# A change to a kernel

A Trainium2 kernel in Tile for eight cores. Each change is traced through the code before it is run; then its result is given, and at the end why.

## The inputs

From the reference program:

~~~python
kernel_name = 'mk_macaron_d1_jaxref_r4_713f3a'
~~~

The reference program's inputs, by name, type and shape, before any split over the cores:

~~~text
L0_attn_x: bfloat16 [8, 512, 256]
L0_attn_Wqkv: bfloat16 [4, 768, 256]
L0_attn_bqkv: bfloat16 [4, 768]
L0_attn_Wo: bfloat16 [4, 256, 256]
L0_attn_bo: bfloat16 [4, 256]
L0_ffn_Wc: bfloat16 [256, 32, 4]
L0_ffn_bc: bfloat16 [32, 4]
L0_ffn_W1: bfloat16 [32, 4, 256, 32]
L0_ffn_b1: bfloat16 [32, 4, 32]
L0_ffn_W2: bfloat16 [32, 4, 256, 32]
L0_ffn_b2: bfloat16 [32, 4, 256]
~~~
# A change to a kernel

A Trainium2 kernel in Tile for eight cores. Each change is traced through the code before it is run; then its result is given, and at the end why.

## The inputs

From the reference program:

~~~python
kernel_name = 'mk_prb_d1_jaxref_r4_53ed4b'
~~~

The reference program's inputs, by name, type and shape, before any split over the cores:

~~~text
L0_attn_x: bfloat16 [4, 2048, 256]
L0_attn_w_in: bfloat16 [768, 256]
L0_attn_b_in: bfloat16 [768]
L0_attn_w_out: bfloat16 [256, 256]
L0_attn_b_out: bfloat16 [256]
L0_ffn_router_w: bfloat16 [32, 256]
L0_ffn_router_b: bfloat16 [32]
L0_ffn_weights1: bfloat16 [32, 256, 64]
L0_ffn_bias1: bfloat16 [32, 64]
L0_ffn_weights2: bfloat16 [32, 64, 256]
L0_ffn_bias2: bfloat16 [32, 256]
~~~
+ + + + +
# Exercise aim:
Print exactly the lines from the one containing "L0_ffn_bias1: bfloat16 [32, 64]" through the last line of the records above, both included.

# Answer:
L0_ffn_bias1: bfloat16 [32, 64]
L0_ffn_weights2: bfloat16 [32, 64, 256]
L0_ffn_bias2: bfloat16 [32, 256]
~~~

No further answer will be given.